Muéstrame tu alma, escuché en la radio, tal vez en una conversación, asumo que no le estaba prestando atención, sólo necesitaba un ruido de fondo, y la palabra “alma” se abre como una puerta que no sé si da a un cuarto o a un precipicio. Pienso, por momentos, que yo quisiera huir de mí, desprenderme como una sombra que decide no seguir al cuerpo y se queda en la vereda, mirándome partir sin moverse.
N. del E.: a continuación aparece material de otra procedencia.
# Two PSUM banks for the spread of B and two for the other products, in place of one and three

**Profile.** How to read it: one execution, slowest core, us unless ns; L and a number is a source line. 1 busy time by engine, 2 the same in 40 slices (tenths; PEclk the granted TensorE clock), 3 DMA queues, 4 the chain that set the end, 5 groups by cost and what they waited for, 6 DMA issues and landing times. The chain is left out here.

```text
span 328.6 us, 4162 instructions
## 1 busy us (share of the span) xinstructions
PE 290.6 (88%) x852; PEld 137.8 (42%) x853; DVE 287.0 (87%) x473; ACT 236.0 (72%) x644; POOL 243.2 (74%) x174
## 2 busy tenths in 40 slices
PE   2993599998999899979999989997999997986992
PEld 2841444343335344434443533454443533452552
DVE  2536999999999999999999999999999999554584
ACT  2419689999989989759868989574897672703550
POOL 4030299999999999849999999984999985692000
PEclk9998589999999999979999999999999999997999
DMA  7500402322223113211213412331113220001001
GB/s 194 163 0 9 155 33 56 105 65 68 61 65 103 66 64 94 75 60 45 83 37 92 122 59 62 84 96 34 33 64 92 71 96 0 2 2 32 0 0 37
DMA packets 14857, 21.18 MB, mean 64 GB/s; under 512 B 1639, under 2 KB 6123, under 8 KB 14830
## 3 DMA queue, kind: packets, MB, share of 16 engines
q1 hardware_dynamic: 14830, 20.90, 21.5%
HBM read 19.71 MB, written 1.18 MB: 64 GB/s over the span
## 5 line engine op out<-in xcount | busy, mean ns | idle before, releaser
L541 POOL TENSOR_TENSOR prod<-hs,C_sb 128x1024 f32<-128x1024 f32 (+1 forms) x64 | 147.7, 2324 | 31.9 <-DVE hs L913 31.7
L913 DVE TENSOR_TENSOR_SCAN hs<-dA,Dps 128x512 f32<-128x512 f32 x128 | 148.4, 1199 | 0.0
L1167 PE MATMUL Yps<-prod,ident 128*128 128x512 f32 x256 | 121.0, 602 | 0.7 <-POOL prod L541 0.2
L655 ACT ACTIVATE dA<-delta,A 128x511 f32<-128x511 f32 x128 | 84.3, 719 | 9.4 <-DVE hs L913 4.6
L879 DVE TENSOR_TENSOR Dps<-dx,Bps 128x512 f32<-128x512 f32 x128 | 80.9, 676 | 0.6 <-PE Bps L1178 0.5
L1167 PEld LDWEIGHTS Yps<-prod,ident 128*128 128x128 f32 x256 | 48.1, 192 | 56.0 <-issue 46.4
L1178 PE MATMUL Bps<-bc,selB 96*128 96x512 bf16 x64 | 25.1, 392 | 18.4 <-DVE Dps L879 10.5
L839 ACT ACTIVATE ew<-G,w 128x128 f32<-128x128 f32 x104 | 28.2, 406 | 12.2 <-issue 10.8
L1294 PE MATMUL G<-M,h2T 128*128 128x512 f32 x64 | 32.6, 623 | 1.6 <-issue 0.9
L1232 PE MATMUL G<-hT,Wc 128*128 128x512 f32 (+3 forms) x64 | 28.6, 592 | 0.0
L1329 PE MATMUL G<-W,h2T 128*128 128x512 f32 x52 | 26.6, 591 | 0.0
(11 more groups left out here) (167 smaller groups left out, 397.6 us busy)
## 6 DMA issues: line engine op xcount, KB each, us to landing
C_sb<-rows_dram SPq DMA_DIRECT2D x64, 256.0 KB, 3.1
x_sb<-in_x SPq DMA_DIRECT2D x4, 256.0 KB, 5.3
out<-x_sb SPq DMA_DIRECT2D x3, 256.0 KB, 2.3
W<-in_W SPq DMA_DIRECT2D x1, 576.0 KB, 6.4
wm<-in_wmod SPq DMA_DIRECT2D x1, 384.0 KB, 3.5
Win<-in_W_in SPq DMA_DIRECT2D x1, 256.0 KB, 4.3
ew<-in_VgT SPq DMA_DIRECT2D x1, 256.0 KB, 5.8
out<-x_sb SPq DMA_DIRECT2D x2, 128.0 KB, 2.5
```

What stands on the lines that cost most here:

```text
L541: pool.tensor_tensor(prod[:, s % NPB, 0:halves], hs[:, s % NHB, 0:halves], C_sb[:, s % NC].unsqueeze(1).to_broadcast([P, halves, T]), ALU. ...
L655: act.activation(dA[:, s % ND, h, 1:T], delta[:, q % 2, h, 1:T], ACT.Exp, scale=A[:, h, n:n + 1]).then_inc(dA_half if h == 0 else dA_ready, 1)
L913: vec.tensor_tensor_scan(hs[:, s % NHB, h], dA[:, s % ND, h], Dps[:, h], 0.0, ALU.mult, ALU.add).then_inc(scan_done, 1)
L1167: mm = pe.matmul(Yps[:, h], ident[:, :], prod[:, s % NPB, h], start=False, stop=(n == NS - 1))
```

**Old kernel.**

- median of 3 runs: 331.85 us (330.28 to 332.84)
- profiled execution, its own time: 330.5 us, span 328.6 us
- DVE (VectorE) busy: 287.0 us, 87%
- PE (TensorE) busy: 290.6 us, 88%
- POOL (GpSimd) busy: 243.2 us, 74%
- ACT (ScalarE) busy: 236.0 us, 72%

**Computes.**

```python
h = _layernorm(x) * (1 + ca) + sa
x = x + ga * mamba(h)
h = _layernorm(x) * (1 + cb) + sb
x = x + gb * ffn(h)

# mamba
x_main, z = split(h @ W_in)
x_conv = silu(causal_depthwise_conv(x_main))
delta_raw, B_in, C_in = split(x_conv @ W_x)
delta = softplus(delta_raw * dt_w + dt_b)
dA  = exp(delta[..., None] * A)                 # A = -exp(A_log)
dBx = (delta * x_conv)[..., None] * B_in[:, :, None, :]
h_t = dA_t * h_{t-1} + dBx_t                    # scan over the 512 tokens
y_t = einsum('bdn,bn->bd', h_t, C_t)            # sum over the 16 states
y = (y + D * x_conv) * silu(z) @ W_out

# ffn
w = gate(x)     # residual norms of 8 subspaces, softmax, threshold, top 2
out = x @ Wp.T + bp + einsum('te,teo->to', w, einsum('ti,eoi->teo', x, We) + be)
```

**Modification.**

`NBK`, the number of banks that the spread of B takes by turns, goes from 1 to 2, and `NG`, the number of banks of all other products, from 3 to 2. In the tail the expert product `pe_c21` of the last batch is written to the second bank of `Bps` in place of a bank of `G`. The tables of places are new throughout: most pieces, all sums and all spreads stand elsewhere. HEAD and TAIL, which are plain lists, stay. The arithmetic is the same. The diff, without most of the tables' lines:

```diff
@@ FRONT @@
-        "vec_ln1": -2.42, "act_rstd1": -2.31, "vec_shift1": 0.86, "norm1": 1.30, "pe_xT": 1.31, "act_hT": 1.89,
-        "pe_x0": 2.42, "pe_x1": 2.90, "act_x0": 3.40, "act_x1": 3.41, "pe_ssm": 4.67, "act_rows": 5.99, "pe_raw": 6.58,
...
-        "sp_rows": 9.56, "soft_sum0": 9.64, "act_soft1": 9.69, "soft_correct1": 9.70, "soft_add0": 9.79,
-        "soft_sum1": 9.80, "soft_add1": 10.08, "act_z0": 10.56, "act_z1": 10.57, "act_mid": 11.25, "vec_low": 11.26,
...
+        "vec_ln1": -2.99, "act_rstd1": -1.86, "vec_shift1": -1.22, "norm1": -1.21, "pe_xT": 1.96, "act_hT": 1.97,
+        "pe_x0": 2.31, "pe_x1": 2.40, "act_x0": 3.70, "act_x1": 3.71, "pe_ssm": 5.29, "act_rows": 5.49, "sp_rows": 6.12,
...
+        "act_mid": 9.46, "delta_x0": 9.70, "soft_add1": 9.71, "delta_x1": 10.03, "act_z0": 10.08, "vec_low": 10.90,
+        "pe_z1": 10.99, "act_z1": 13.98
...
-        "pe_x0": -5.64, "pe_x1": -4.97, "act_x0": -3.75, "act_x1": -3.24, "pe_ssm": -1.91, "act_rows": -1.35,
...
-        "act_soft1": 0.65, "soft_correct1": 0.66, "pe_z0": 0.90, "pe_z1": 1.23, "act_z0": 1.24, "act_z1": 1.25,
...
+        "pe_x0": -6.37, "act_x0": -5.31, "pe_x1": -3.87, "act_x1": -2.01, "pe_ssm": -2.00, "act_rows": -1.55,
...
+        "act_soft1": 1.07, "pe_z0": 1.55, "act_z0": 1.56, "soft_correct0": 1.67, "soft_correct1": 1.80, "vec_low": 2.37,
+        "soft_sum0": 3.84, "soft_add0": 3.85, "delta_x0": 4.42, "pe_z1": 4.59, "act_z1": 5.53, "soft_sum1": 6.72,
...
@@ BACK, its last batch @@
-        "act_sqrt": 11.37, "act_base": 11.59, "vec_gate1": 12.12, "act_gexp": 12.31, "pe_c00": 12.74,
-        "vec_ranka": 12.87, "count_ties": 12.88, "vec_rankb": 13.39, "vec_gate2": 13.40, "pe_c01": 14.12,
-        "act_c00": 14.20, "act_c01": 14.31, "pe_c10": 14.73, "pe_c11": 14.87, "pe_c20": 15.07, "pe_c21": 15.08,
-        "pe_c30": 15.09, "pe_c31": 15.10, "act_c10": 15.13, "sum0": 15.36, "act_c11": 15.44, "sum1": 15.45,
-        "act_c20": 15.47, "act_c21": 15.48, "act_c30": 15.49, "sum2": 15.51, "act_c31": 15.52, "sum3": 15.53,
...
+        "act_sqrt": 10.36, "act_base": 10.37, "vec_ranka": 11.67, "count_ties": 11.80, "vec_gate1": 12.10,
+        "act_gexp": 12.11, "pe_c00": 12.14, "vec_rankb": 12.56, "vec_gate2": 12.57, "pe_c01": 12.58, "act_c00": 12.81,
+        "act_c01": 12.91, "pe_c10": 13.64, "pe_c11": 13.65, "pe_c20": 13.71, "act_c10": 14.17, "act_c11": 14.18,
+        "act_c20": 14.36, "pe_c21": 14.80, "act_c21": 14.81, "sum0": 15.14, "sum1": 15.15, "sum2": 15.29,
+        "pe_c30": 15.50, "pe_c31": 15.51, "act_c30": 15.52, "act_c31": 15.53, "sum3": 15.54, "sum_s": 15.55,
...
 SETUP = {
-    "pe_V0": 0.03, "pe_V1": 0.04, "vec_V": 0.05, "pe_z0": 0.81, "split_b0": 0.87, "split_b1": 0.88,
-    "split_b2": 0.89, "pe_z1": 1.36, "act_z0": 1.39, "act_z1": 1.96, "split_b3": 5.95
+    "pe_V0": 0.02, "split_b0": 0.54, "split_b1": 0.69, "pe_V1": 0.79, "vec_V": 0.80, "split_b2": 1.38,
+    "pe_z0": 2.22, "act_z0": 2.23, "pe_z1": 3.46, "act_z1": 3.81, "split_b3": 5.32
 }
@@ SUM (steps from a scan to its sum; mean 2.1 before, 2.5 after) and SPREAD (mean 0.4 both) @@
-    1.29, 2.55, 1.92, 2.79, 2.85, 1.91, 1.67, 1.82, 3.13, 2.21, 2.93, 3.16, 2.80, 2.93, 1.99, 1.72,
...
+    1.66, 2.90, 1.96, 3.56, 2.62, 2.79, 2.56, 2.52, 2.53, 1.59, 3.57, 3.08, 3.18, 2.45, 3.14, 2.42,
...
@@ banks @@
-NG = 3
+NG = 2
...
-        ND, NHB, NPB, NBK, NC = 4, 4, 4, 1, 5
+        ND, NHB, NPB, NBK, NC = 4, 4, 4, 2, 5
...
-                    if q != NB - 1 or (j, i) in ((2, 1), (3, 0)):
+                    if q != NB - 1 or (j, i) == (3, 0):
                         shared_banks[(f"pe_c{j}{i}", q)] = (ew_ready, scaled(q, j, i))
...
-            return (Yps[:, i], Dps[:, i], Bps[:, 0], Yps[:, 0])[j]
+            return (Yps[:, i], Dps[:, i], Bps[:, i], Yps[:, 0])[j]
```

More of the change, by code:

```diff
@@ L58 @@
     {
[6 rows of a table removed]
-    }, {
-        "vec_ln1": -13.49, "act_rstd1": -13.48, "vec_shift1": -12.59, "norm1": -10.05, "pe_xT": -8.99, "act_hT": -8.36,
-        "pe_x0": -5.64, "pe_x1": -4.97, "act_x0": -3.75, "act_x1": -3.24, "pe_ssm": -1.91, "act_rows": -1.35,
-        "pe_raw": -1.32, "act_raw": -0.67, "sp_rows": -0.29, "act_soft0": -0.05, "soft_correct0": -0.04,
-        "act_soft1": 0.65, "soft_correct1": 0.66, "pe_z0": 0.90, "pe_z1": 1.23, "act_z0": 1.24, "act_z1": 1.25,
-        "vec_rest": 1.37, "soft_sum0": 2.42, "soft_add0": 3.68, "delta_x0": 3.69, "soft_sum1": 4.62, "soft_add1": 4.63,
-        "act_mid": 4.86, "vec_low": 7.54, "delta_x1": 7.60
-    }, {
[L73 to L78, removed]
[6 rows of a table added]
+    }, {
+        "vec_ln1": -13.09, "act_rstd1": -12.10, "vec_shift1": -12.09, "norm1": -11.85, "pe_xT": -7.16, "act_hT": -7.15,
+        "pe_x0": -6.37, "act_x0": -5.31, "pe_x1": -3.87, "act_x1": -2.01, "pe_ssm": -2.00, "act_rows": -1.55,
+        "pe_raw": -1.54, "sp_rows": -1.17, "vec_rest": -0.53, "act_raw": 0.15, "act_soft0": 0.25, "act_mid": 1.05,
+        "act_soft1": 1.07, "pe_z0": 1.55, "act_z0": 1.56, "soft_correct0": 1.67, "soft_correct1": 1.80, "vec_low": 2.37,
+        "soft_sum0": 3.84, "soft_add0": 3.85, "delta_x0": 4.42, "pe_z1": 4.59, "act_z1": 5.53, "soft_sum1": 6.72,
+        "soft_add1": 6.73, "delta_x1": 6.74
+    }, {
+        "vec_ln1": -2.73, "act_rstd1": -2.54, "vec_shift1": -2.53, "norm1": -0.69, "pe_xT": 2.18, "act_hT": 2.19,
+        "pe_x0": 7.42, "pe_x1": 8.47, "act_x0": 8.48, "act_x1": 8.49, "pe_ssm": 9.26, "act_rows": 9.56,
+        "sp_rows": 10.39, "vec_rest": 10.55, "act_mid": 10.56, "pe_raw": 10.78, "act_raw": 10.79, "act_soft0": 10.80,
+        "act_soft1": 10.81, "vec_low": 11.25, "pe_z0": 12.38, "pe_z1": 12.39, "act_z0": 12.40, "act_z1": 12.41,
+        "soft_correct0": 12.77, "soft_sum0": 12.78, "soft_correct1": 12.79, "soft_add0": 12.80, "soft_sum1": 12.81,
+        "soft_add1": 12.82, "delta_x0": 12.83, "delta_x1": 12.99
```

Lo intento a veces con canciones, esas que nacen como hilos invisibles y me atan a un lugar que no sé nombrar. Una melodía basta, porque la música no pide permiso ni da explicaciones: simplemente atraviesa, y al hacerlo me revela en su murmullo.
Ah, si pudieras ver lo que veo: las yemas de mis dedos deshaciéndose como tizas usadas, dejando polvo en el aire. Si pudieras sentir cómo la materia se va despegando de mi piel, comprenderías esta vocación de desvanecimiento. Yo, aeronave sin alas, al borde de un vuelo imposible, sostenida apenas por la respiración, por el vértigo de no caer del todo.
Soy un borrador, un dibujo a medio hacer en la libreta de un niño que se distrajo mirando la lluvia. Obra inacabada, sí, pero obstinada en seguir latiendo en lo incompleto. Firmé un pacto secreto con la nostalgia, y en sus pliegues me encuentro como quien se reconoce en un espejo que ha guardado demasiados rostros: no devuelven mi cara, devuelven todas. Y frente al espejo real, ese de vidrio frío, me hablo con la crudeza del juez, la severidad del verdugo y la piedad del abogado. Así me salvo y me condeno en un mismo gesto, sin entregarle a nadie más la fatiga de mi vulnerabilidad.
Colecciono silencios. Los guardo en frascos que sólo yo puedo abrir, cada uno con un matiz distinto de azul, algunos más claros, otros tan oscuros que parecen mares. Me enamora esa languidez que no pesa, sino que flota; esa tristeza que no derriba, sino que enseña a caminar despacio. Y mientras algunos buscan la claridad como quien busca refugio, yo elijo la penumbra, no como renuncia sino como morada: en ella habitan los gestos no dichos, los movimientos mínimos que contienen más verdad que cualquier palabra. Tal vez, como me dijo en un mensaje Vida, he vivido el síndrome del impostor, habitándome siempre como de paso, un mapa de contradicciones donde ríos y ciudades inventadas laten sin pedir permiso
Está bien, claro, sentirse bien, acomodarse un instante en la silla tibia del orden. Pero no podemos negarnos el estremecimiento de no entendernos, esa confusión que nos mira como un gato en la penumbra y no dice nada. Es justamente allí, en la rareza de mirarnos de soslayo y no reconocernos, donde late lo vivo. Lo que se entiende por completo se solidifica, se vuelve estatua, se muere de claridad. Lo que nos incomoda, en cambio, nos mantiene despiertos: grietas que respiran, vacíos que respiran, incómodas ventanas abiertas en medio de la tormenta.
Y yo sé que en esa incomodidad, en esa descolocación que no termina de doler ni de salvar, se enciende el verdadero pulso. Nada vivo se explica del todo, nada vivo cabe en una sola definición. Es allí, en el desconcierto, donde la vida se sacude como un animal enjaulado que todavía conserva fuerzas para saltar. Y respiramos, sí, respiramos de veras, como si cada bocanada fuera la primera y también la última.